Bryan Gibby’s latest offering, Korean Showdown: National Policy and Military Strategy in a Limited War, 1951–1952, delivers one of the most soundly researched, comprehensive and in-depth analyses of the Korean War published to date. . . . Readers will find this book to be an excellent and well-documented work that sets a standard for the historian and casual reader alike. I highly recommend this scholarly effort to both soldiers and laymen who engage in a study of the Korean War as a superb historical account of that conflict. It will become a staple reference work for students of both the Korean War and the Cold War.’
Association of the United States Army Book Review

‘Gibby examines military operations both on the ground and in the air . . . which are often overlooked in many studies of the conflict. He concludes that in order to successfully wage war, a nation’s civilian and military leadership must work together to establish clear political objectives and a workable military strategy to accomplish those goals. Most importantly, political objectives should drive military operations, not the other way around as often happened in Korea. The author asserts that this was a primary factor in leading to a stalemate in Korea, on the battlefield and at the negotiation table. Recommended.’
CHOICE

Korean Showdown links the tactical, operational, and strategic levels for the two Koreas, the US, and the People’s Republic of China. For the first time in an English language work, this book shows the Chinese side of this dynamic and how it interacted with the American side on all three levels.’
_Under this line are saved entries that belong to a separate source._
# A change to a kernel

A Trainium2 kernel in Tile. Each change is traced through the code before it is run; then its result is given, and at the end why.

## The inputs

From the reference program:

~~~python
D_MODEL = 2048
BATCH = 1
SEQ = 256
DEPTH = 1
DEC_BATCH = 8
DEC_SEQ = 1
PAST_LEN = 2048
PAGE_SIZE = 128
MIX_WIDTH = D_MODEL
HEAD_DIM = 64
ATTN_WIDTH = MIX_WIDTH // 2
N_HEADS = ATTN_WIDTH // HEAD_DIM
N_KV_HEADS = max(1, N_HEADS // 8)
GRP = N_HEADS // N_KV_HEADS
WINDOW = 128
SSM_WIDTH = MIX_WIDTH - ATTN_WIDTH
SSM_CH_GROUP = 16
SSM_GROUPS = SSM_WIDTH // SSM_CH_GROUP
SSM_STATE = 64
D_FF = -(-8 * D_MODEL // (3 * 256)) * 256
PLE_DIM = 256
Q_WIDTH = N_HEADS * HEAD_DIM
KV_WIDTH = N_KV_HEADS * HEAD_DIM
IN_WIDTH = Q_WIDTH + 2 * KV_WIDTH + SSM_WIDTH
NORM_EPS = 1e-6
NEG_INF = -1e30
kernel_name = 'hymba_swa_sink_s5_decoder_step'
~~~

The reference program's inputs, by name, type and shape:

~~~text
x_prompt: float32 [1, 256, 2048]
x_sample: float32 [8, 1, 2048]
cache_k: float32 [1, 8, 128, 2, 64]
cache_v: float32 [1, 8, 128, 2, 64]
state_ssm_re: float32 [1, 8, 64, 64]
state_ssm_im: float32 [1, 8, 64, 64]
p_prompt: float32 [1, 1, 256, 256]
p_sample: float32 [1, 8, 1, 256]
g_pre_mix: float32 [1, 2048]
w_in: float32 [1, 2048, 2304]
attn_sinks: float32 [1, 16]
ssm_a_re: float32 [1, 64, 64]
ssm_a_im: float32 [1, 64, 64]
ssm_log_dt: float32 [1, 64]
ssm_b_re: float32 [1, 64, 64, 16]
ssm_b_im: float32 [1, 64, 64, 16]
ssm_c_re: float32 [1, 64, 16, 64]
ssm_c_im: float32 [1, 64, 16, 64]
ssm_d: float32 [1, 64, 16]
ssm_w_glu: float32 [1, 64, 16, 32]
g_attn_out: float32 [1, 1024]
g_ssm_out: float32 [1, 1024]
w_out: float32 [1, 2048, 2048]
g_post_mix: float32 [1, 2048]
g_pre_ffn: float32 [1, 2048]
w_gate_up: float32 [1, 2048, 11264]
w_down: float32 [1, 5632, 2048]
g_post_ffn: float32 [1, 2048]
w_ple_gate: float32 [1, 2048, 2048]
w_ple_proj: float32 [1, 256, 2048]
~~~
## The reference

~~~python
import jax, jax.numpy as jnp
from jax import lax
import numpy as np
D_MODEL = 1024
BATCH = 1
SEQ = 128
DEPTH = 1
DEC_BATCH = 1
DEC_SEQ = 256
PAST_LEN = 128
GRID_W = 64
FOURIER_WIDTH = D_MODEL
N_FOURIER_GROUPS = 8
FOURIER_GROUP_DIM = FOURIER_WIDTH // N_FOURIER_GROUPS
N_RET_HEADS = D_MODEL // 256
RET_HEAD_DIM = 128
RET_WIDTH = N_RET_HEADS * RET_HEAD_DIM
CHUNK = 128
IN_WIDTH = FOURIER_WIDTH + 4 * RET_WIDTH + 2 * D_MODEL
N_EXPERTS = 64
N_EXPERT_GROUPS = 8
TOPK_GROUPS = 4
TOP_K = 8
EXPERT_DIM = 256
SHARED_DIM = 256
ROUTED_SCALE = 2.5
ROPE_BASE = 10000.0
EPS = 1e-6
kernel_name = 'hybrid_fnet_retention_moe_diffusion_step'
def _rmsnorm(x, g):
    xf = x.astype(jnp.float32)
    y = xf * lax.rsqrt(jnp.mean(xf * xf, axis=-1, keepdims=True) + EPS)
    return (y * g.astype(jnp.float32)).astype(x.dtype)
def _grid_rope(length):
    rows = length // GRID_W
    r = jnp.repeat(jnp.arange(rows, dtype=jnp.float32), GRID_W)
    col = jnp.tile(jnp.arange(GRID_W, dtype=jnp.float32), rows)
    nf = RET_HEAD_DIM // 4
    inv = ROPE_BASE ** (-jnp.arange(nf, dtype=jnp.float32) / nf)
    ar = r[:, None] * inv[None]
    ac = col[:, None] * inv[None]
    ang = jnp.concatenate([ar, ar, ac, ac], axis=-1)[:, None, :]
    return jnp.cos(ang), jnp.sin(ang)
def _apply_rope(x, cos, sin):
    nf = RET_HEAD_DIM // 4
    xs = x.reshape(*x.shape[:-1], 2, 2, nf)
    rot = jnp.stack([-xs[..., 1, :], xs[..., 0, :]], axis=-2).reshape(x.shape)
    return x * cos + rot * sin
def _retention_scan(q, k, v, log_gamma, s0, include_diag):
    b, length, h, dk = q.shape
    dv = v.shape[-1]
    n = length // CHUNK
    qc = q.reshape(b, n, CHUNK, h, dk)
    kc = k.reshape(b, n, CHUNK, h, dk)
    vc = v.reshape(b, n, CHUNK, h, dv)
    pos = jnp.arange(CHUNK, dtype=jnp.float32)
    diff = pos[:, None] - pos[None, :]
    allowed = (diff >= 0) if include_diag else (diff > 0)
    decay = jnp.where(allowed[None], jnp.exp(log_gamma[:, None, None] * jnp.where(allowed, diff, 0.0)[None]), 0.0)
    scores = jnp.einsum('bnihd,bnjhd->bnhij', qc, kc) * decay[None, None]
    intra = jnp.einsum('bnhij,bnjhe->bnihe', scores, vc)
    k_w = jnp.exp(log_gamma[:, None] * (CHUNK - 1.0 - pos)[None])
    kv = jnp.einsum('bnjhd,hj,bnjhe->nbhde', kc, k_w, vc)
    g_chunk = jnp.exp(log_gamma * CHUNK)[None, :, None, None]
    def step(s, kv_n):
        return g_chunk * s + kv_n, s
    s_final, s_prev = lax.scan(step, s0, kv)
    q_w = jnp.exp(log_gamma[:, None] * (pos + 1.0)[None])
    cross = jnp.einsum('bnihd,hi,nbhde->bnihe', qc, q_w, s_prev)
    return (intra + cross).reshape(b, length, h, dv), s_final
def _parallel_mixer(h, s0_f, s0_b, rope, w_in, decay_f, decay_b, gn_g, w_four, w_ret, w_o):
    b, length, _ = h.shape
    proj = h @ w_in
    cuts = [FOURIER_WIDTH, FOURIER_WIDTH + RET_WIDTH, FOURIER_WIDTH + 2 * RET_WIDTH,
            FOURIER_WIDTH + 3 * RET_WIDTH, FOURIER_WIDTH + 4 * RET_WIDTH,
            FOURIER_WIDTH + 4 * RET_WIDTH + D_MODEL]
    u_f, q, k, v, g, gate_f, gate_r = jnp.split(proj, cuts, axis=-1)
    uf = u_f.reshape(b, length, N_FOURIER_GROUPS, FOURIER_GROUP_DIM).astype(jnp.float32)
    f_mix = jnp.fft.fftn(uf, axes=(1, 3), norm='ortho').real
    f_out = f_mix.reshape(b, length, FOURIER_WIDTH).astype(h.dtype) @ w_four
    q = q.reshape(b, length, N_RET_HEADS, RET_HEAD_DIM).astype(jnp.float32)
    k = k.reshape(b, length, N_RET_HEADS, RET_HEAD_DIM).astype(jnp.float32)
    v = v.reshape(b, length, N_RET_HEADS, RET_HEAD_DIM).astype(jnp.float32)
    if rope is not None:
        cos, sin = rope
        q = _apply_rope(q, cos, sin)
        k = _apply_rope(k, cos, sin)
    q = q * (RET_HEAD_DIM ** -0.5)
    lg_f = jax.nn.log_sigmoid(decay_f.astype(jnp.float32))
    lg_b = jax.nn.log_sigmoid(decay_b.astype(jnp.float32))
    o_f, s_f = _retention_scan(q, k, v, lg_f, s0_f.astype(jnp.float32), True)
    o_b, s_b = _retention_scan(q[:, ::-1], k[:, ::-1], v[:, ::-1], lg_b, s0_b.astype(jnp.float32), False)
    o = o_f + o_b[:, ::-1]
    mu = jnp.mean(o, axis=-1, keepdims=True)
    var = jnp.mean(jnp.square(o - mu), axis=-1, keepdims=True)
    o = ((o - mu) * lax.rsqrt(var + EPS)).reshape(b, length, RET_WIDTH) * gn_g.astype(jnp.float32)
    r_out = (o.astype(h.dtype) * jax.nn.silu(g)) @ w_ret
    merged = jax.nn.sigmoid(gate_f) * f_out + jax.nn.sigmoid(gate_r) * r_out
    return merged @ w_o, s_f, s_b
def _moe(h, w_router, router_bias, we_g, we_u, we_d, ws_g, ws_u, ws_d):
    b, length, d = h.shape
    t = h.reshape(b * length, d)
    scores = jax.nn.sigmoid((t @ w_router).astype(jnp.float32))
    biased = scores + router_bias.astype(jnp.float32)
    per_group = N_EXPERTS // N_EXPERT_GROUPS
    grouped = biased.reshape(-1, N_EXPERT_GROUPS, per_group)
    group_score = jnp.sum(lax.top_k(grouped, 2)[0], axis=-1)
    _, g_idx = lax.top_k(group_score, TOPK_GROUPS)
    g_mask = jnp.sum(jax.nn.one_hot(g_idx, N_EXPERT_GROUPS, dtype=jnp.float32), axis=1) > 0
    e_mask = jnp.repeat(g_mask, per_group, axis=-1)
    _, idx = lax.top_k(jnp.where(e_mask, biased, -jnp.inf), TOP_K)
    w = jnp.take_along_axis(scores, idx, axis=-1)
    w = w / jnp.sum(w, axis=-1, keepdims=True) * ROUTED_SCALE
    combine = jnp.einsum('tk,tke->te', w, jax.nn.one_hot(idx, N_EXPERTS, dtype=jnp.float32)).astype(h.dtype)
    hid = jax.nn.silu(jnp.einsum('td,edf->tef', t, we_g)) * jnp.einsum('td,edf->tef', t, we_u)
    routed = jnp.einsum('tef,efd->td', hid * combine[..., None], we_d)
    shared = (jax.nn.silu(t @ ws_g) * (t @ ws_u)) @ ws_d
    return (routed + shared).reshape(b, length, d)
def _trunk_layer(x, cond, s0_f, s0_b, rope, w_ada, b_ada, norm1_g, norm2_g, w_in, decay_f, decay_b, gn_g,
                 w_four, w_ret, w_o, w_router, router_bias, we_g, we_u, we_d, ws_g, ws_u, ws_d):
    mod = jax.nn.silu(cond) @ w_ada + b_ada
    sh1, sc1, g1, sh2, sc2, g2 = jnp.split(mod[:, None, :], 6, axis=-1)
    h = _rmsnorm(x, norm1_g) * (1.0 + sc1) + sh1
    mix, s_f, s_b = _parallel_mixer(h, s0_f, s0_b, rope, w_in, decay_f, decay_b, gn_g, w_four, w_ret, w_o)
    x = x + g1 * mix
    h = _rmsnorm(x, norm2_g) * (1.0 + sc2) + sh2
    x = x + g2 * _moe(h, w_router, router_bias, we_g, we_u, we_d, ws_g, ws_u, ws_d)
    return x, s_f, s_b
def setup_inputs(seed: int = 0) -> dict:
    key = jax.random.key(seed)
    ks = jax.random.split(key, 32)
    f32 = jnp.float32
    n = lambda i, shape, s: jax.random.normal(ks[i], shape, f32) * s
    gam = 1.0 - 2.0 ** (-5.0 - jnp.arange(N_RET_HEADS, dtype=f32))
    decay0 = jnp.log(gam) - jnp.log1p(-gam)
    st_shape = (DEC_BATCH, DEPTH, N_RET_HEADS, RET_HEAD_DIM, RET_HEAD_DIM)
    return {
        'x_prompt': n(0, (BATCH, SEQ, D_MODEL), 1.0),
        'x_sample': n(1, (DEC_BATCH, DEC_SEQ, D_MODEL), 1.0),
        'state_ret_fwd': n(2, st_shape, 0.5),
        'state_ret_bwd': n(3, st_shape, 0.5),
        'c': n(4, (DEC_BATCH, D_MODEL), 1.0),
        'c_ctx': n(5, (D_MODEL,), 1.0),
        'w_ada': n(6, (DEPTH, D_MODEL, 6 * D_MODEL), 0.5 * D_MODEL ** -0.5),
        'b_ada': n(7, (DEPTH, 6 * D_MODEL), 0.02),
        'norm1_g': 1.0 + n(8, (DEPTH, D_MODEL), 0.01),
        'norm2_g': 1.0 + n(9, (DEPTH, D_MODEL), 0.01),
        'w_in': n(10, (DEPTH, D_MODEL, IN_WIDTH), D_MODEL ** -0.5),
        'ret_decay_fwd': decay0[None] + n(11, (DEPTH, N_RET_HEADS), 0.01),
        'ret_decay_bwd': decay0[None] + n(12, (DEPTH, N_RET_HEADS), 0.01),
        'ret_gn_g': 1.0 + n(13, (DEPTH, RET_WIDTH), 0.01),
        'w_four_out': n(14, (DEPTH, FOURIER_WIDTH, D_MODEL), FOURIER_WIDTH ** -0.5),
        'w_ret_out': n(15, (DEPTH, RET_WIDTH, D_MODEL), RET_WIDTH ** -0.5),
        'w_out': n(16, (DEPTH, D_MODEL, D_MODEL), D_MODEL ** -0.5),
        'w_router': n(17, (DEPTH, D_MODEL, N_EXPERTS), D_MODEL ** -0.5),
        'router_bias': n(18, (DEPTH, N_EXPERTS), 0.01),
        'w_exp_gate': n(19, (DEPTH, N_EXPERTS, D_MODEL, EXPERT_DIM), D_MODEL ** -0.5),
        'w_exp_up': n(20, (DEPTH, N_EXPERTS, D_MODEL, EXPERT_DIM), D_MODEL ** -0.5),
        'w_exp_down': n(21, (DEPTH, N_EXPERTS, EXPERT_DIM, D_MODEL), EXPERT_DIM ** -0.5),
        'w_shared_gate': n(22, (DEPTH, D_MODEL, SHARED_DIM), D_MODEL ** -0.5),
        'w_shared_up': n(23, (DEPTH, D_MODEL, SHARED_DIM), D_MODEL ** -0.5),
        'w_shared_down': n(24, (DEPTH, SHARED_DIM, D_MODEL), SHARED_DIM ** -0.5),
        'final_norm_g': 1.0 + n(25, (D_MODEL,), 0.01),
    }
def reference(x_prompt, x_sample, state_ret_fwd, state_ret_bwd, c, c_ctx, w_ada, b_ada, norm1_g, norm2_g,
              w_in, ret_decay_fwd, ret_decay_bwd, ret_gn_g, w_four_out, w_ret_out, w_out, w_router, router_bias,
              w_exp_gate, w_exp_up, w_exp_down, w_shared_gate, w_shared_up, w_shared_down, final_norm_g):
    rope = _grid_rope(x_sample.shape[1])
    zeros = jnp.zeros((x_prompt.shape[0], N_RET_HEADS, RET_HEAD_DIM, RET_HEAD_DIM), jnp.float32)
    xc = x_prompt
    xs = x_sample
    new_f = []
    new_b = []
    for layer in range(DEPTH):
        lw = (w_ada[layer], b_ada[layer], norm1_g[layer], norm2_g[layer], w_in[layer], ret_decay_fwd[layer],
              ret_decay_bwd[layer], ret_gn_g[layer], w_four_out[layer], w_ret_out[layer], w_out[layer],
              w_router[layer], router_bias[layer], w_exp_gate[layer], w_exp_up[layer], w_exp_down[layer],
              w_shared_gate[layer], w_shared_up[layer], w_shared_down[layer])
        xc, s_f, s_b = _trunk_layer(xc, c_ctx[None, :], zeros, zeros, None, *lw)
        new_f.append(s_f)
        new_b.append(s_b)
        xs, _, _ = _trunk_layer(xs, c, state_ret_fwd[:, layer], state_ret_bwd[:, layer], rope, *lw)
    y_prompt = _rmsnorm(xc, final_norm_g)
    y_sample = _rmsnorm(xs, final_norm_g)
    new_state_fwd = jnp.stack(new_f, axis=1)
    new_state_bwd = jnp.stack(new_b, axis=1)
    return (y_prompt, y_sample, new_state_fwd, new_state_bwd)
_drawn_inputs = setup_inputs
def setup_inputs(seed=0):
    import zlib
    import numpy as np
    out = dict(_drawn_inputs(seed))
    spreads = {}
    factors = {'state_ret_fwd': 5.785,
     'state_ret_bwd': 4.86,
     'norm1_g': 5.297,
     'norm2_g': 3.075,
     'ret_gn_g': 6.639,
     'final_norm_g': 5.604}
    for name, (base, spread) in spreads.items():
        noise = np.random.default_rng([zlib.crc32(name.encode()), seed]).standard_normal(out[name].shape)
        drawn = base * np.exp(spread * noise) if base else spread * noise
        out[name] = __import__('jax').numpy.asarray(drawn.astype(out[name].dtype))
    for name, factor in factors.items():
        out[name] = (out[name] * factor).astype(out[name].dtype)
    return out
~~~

—William M. Donnelly, author of Under Army Orders: The Army National Guard during the Korean War
 
Dr. Gibby offers one of the best US military history studies on the Korean War by successfully examining how the US Army applied total war experience and training to a new limited war and accomplished Washington’s Cold War political goal in East Asia. A milestone in US military history research of the Korean War.
     He focuses on the US war strategy and operations of 1952, the most forgotten year of the ‘forgotten war.’ His well-researched study provides a better understanding of the military historiography of the Korean War and essential to understanding general trends in military cultures of the United States. It is highly recommended.’
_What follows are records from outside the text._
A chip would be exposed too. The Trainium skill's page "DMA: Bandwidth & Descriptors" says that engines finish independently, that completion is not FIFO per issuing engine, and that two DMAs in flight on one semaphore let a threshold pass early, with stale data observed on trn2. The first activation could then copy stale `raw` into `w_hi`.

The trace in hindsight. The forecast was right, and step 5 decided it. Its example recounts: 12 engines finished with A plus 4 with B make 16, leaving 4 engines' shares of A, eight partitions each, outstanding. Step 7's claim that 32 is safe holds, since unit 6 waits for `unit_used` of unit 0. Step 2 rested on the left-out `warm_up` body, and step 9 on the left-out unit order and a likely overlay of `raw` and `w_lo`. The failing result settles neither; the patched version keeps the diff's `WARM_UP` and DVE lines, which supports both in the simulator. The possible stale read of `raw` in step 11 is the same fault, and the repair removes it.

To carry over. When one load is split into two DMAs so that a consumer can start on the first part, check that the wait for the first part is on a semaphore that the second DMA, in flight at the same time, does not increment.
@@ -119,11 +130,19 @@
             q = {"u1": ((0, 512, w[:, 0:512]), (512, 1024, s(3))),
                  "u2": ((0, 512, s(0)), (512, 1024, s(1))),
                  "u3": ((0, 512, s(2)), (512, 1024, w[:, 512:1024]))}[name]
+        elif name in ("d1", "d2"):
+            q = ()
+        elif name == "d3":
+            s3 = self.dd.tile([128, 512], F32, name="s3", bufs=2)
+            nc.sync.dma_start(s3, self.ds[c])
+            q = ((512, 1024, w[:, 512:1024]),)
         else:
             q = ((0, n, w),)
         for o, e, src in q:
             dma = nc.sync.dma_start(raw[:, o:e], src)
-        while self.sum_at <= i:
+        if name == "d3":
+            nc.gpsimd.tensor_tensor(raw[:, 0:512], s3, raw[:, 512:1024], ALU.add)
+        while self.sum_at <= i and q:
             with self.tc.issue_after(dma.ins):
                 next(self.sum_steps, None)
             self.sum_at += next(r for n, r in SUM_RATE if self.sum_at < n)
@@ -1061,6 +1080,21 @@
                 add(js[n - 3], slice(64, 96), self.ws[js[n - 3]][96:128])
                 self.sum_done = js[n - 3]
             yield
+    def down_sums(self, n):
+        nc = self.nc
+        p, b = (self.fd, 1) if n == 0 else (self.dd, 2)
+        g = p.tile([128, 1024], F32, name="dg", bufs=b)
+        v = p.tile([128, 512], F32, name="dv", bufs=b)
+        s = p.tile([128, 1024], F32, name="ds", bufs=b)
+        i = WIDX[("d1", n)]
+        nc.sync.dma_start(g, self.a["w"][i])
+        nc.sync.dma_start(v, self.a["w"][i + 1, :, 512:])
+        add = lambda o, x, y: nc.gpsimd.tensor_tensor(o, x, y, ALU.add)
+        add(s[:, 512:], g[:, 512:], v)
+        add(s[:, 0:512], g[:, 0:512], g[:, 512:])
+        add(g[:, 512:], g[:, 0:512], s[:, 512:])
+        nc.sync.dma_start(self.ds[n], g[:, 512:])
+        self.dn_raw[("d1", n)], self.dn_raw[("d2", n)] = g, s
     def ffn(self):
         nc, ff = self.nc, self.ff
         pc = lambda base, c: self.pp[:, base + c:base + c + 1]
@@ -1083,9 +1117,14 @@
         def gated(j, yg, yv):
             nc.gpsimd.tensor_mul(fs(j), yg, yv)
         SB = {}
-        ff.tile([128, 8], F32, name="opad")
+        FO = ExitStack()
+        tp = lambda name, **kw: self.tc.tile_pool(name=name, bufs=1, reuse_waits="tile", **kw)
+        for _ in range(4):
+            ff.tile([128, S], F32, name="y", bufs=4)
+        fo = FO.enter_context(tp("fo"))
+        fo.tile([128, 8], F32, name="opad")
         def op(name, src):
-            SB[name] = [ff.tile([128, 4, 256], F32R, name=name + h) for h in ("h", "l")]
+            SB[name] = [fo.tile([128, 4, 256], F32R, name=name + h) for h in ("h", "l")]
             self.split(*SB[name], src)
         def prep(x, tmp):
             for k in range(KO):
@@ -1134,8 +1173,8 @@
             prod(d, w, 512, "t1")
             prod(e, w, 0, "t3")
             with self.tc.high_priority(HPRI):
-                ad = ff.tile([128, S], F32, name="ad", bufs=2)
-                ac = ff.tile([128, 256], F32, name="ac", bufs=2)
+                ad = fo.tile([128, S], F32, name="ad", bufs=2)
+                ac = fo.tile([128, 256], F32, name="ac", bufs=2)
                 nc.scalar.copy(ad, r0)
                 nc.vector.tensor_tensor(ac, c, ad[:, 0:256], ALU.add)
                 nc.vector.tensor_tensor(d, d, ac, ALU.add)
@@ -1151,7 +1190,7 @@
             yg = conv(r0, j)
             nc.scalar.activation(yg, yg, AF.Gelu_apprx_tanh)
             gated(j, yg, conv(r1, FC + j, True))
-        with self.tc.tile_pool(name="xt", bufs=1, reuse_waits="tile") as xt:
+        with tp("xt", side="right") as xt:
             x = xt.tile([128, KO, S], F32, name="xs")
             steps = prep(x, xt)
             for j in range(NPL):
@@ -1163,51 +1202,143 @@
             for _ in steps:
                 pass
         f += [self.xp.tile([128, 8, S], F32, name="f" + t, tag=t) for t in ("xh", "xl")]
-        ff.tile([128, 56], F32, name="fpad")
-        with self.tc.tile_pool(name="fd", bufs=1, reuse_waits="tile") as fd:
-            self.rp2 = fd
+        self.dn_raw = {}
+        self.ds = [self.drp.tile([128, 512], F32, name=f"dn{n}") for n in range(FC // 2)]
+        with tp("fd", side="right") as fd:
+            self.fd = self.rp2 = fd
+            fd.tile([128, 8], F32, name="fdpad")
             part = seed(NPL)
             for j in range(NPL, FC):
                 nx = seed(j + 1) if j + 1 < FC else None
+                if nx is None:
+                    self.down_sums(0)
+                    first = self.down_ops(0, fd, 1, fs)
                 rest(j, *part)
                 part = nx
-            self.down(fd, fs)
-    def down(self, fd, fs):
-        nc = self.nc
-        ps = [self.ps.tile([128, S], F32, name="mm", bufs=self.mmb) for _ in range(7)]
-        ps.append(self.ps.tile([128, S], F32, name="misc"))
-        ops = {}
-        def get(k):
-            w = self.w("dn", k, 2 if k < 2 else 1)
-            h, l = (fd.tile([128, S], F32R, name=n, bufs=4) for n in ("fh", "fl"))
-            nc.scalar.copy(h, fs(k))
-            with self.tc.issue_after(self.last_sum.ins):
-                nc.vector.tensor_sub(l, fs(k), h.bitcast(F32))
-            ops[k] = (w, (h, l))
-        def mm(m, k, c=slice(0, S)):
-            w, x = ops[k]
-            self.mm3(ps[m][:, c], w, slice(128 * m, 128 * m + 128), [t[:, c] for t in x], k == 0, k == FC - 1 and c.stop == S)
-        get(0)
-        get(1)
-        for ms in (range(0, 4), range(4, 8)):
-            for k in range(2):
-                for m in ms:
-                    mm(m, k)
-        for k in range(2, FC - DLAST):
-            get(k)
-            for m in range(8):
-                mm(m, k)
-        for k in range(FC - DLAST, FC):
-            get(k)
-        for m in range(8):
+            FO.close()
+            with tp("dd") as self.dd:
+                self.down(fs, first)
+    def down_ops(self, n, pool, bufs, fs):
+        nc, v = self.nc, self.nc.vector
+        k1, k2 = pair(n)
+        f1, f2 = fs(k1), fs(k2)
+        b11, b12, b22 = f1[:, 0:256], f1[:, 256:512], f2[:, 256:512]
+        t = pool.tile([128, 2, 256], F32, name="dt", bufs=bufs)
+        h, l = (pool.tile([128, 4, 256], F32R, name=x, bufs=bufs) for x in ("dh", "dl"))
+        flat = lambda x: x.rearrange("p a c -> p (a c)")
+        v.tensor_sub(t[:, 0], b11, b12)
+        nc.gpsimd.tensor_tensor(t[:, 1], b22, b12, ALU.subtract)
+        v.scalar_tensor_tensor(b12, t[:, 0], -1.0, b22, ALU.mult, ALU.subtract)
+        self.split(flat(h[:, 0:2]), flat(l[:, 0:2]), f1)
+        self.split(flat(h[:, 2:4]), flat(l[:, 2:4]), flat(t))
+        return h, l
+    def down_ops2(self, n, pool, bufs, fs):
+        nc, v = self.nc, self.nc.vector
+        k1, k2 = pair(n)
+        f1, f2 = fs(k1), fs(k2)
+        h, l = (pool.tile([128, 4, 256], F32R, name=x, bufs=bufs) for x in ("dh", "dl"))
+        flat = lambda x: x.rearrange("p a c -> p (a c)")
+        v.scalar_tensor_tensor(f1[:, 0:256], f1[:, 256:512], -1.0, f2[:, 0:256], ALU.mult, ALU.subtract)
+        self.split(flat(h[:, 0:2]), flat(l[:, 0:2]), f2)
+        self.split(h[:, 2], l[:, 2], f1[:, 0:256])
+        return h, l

—Xiaobing Li, author of A History of the Modern Chinese Army
 
‘Bryan Gibby has made a major contribution to military history with this detailed description of an often-forgotten year in an often-forgotten war. Yet this experience trying to apply coercion in a limited war 70 years ago is still very relevant to the problems of contemporary war termination. Scholars and soldiers, as well as policy makers, will profit from reading this thoughtful book.’
—Conrad C. Crane, author of American Airpower Strategy in Korea, 1950-1953
 
Bryan Gibby’s latest offering, Korean Showdown: National Policy and Military Strategy in a Limited War, 1952–1952, delivers one of the most soundly researched, comprehensive and in-depth analyses of the Korean War published to date. . . . It will become a staple reference work for students of both the Korean War and the Cold War.’
Army Magazine
 
Bryan R. Gibby is associate professor and acting deputy head of the Department of History at the United States Military Academy at West Point. A colonel in the US Army, Gibby is a combat veteran and former battalion commander. He is author of The Will to Win: American Military Advisors in Korea, 1946–1953, which was recognized with the Distinguished Writing Award by the Army Historical Foundation.